Johnston: No, never. I never wanted to trace people's work. I would try to draw cartoons from time to time based on other peoples' stuff, but I just wasn't happy copying anybody. If I took elements of anybody's work, it was Len Norris of the Vancouver Sun. He was my father's absolute idol; he just adored the man and had all of his books. He was an editorial cartoonist, and his drawing was just exquisite. It had a British sort of sarcasm to it. He had been an architect, so his renderings were just absolutely beautiful. He always gave you extra stuff to look at.

    If there was a painting on the wall of the ocean and the painting was tilted, the water was still perfectly horizontal. If there was a bird cage, all you would see of the bird was its feet, because it was obviously dead. I always appreciated that, because not only did you have all of these extra jokes, but you had 10 minutes of looking at all of these drawing thrills.

Heintjes: You've mentioned in the past that your grandfather would sort of pontificate on each of the Sunday comics, and you differed with him over Peanuts.

Johnston: Well, when I was a kid, my grandfather was not a nice guy. If you talked to other people who knew him, he was a great guy with a sense of humor, and he was somebody they enjoyed knowing. But to me, he was a sadistic, black, haughty, unattainable ogre. I always felt his disappointment in me. I hated him and wanted him to love me at the same time.

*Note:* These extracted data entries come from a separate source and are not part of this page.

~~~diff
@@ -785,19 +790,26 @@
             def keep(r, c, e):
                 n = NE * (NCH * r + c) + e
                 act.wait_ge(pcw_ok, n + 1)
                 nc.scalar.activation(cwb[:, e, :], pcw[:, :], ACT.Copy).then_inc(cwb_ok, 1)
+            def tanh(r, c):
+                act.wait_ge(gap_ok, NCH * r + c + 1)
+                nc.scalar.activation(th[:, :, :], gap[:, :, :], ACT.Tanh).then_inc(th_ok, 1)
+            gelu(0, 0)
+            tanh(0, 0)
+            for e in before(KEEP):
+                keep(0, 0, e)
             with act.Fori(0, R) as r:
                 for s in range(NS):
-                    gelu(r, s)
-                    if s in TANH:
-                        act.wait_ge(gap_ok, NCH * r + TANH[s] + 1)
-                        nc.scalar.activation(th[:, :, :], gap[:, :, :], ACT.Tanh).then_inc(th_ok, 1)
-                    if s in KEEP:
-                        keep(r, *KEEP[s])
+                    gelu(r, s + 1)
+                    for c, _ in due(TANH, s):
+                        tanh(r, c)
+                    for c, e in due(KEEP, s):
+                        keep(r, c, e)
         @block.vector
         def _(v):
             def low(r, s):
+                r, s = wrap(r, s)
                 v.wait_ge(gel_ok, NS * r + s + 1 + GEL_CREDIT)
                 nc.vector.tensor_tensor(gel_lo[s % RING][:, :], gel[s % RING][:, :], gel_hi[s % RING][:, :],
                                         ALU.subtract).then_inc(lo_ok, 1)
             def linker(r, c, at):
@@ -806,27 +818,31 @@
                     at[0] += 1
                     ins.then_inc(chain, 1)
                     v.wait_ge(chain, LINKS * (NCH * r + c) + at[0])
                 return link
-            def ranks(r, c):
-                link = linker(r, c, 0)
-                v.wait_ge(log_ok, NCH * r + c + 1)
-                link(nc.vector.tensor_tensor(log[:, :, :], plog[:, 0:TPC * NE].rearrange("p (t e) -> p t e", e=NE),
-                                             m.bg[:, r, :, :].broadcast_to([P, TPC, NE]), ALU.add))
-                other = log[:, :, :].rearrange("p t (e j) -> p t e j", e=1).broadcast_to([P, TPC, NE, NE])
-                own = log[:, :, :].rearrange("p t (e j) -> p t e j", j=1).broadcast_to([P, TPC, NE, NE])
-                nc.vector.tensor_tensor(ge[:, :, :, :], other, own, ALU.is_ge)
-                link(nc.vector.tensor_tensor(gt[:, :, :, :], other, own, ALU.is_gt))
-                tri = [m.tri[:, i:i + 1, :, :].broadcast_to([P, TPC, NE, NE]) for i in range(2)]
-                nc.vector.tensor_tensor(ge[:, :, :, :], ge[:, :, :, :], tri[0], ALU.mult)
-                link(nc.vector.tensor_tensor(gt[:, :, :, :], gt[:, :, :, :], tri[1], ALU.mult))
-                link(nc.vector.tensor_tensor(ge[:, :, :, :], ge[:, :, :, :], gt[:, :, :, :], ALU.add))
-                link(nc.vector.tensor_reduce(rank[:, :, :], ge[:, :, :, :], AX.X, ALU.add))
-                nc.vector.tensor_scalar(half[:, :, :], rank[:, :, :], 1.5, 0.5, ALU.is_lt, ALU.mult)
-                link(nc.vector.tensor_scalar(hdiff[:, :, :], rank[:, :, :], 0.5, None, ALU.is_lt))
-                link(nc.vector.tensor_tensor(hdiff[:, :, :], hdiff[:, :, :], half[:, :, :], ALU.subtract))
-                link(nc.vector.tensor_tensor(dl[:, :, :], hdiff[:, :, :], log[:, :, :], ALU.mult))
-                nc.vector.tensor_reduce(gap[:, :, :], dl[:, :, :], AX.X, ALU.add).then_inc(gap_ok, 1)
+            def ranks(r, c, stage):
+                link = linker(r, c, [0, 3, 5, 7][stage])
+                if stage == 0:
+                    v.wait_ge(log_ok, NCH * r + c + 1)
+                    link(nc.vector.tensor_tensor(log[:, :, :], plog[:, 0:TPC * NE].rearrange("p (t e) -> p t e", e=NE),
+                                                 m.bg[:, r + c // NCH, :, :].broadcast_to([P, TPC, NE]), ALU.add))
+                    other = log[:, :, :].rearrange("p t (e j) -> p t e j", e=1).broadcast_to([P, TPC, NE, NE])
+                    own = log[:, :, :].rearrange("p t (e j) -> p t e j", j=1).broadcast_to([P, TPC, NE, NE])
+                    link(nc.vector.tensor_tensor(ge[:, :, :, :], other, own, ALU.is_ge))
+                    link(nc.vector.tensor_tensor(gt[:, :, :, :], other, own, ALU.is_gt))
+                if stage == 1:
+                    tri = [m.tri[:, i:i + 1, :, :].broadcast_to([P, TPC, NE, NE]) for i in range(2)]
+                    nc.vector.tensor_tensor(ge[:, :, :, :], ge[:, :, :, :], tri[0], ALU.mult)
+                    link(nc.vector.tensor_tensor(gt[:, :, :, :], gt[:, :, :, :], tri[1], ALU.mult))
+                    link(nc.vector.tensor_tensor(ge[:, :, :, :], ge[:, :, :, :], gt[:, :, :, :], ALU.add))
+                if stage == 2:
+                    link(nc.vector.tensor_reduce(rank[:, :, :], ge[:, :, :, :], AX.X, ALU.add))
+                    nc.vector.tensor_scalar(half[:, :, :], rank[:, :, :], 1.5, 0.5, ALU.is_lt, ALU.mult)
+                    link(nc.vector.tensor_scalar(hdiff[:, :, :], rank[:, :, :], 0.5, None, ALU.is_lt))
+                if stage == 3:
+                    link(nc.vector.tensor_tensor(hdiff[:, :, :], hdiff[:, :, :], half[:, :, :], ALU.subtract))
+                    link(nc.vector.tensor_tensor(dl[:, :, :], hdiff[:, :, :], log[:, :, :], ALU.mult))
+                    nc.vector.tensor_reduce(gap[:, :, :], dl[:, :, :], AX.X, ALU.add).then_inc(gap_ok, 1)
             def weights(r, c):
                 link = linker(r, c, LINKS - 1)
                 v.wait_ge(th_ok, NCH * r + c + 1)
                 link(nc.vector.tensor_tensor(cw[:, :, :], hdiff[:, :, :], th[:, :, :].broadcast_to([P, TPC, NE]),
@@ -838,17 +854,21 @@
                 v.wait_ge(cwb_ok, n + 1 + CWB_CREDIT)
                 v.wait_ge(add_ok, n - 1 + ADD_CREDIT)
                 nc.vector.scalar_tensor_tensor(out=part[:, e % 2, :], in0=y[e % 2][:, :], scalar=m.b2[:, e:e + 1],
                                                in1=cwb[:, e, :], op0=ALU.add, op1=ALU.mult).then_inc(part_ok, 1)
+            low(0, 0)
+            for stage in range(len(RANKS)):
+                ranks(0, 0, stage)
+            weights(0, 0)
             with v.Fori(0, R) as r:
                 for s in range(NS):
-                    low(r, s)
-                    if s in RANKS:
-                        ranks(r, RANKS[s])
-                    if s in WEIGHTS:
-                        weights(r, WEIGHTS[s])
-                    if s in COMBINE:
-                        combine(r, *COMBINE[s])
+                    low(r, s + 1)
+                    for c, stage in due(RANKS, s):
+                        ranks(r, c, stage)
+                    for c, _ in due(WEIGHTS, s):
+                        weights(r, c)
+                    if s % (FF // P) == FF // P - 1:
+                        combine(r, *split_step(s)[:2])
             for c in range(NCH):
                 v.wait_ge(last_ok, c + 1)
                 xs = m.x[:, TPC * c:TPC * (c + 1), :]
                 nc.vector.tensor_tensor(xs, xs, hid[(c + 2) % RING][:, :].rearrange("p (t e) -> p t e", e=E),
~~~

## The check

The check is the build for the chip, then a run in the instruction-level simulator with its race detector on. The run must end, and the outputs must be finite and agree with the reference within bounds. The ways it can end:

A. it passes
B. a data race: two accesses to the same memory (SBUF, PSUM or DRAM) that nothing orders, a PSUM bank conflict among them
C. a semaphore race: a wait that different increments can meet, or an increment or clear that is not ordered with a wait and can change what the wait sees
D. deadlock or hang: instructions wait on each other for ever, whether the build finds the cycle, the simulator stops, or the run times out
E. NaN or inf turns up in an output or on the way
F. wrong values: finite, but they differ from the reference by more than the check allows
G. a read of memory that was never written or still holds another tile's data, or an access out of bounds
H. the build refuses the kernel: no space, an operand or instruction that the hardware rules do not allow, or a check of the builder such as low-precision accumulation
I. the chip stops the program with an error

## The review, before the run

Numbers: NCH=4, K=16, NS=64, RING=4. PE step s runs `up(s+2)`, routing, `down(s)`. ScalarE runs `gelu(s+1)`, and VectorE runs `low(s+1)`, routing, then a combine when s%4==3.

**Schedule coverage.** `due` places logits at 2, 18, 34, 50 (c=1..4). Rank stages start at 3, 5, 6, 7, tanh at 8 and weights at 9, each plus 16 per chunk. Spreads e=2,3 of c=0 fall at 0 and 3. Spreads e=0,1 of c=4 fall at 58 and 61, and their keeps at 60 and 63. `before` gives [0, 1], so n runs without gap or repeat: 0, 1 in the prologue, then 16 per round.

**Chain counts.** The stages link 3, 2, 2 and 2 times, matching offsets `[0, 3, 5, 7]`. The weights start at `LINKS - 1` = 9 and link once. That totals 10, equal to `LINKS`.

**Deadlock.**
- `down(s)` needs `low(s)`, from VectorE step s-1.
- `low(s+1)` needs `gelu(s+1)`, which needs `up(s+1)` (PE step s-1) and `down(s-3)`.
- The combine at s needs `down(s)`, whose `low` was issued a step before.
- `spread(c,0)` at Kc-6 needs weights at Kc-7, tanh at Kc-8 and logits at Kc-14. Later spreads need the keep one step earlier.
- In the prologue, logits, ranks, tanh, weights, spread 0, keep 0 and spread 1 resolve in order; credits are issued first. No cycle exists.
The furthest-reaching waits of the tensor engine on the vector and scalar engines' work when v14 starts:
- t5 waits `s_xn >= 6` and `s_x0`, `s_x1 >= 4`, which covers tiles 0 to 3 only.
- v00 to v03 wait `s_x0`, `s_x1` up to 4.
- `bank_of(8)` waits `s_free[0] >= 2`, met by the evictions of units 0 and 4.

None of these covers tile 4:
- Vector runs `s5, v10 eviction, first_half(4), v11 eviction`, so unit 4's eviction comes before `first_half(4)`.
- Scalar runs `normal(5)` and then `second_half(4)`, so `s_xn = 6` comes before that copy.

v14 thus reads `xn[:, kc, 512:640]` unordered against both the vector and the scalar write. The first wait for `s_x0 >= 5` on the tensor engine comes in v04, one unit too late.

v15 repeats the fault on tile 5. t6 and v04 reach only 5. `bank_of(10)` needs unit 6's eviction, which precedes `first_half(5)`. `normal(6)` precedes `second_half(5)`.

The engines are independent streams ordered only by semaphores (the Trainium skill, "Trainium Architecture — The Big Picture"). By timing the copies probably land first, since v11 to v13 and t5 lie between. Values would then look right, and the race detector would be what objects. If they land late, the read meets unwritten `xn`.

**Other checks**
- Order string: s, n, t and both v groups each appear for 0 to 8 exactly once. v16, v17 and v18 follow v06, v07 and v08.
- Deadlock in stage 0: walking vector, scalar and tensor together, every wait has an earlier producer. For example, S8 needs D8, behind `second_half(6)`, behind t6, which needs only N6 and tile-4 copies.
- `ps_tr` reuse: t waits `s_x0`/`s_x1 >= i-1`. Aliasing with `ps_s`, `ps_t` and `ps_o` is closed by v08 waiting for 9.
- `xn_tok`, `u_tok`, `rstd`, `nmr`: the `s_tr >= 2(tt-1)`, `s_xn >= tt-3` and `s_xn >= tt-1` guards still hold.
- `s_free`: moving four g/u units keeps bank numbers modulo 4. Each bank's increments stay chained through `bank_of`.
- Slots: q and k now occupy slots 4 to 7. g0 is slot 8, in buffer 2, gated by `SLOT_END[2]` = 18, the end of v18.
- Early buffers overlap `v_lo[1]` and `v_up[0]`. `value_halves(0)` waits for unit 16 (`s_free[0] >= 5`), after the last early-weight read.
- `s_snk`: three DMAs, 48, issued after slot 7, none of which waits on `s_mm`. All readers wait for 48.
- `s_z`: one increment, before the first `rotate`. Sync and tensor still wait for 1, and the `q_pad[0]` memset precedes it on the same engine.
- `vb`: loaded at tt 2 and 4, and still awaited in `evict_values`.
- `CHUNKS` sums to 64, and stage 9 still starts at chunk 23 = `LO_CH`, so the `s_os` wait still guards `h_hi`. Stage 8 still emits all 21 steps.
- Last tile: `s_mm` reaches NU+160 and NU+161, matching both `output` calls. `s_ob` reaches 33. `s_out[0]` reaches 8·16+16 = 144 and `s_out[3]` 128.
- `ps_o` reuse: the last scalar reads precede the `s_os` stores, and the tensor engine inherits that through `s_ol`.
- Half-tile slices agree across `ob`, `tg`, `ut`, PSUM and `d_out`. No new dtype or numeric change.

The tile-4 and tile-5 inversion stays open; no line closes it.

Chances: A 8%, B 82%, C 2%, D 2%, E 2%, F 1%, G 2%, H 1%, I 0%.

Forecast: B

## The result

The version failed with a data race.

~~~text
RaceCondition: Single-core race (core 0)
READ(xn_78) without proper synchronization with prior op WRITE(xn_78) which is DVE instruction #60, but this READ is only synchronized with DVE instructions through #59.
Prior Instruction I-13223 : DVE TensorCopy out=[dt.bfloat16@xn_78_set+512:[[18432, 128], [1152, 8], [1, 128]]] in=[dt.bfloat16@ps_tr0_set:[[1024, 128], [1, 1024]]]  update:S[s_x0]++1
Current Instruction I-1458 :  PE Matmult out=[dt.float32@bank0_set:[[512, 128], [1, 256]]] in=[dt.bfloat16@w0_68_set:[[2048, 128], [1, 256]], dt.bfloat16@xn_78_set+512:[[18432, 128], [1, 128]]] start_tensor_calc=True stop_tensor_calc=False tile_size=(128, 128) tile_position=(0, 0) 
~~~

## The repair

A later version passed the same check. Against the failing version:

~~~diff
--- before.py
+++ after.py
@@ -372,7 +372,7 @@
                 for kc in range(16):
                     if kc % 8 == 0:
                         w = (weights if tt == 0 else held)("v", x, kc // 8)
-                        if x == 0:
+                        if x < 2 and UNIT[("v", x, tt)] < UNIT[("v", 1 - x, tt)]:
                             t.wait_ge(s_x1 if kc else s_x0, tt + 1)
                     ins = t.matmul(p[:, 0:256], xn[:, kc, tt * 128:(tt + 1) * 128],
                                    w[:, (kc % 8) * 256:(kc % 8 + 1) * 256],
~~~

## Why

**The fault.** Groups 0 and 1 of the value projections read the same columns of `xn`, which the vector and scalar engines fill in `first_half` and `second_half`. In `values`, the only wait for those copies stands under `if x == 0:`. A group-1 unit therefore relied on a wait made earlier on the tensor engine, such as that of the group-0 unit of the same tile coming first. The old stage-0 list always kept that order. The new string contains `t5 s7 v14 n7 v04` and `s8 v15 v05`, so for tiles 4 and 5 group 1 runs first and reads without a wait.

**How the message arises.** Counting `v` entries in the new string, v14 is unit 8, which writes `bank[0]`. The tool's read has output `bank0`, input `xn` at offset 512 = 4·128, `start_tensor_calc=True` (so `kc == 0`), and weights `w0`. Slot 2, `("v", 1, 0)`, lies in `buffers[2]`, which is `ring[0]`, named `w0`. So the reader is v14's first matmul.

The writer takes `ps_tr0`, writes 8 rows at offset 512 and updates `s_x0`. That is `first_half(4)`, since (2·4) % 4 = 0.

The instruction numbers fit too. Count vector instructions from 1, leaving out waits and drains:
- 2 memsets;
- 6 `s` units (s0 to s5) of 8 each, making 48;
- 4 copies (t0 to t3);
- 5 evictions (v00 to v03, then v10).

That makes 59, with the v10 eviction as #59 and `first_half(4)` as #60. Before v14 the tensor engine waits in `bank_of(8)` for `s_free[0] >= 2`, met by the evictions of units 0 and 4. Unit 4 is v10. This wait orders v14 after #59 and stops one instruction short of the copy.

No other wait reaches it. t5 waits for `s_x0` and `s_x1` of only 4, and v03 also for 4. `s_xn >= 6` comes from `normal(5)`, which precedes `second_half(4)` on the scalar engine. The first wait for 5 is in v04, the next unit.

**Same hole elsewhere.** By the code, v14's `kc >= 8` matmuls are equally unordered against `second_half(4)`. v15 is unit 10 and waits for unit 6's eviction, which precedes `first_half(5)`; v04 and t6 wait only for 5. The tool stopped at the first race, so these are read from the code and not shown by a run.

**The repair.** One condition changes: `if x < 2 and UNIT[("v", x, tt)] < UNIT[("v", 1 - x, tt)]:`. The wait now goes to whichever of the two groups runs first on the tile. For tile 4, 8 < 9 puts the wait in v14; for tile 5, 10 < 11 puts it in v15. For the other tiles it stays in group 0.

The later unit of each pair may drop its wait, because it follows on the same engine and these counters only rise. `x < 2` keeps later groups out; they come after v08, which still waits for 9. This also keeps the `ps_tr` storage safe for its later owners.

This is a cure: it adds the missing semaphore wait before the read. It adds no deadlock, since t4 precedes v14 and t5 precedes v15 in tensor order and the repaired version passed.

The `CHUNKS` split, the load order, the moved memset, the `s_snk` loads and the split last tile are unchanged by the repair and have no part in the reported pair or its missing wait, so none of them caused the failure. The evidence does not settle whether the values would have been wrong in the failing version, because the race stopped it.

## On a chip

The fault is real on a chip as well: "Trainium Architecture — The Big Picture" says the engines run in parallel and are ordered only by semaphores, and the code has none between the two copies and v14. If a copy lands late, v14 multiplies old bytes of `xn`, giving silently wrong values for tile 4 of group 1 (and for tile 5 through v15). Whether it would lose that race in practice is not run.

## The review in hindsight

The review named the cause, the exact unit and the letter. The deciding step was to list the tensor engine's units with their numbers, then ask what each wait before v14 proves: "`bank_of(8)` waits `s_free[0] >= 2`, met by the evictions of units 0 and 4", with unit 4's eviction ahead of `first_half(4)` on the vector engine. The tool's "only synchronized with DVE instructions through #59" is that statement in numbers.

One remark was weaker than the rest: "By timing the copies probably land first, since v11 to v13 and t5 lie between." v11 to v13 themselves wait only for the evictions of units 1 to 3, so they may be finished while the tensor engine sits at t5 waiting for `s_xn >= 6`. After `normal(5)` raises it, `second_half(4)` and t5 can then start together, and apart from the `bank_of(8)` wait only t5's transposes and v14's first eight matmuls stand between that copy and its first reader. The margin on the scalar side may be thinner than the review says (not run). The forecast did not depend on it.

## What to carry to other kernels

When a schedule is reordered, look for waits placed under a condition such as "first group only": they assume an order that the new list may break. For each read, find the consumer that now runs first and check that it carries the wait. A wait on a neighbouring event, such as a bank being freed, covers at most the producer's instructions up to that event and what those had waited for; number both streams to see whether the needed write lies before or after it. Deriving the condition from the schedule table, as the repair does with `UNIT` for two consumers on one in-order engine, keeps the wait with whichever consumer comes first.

    As a child, you work so hard for the approval of a grandparent or a parent. You want them to love you, and you'll do anything, even if it means being silly or acting out. You want them to notice you and you want them to care, even if it's not positive care. You want something out of them. My grandfather used to lavish all sorts of attention and affection on my brother, while he virtually ignored me. He would give my brother 50 cents and he would give me a nickel. Right in front of each other.

    My grandparents lived on this wonderful piece of property that ran up to the train tracks behind their house. It overlooked a very rocky landscape. Behind the house they had peach trees, and we would grab the peaches and wait for the train to go by, and if the peaches were rotten enough, they would smack off those passenger trains' windows like you wouldn't believe! [laughter] We'd get bulls-eyes and yell "Yahoo!" And that seed in the middle of the peach would hit the window with that satisfying "click."

    One day in the peach trees I found a robin's nest with a perfect little robin's egg in it. I came running down the hill with it, and my grandfather was sitting in front of the house with my brother, and they were making string baskets with their fingers. I guess I was about 8 and my brother was about 6. Anyway, I said, "Look what I found! Look what I found!" I was so excited! And my grandfather said, "The way to keep this is to make a tiny hole in the end of it and blow the material out so you can preserve the shell."

    So he got a needle from the house, and I was so excited that I would have this robin's egg. As he was about to puncture it with his needle, he turned to my brother and said, "And I will give this to you." And I said, "But I found it! It's mine!" And my grandfather turned to my brother and said, "As I said, I will give this to you." Then he lifted up the bird's egg close enough to his face so he could see what he was doing, and he popped the needle in, and the egg must have been rotten, because it blew up in his face and covered it in the yuckiest muck. I was thrilled! I remember thinking, "There is a God."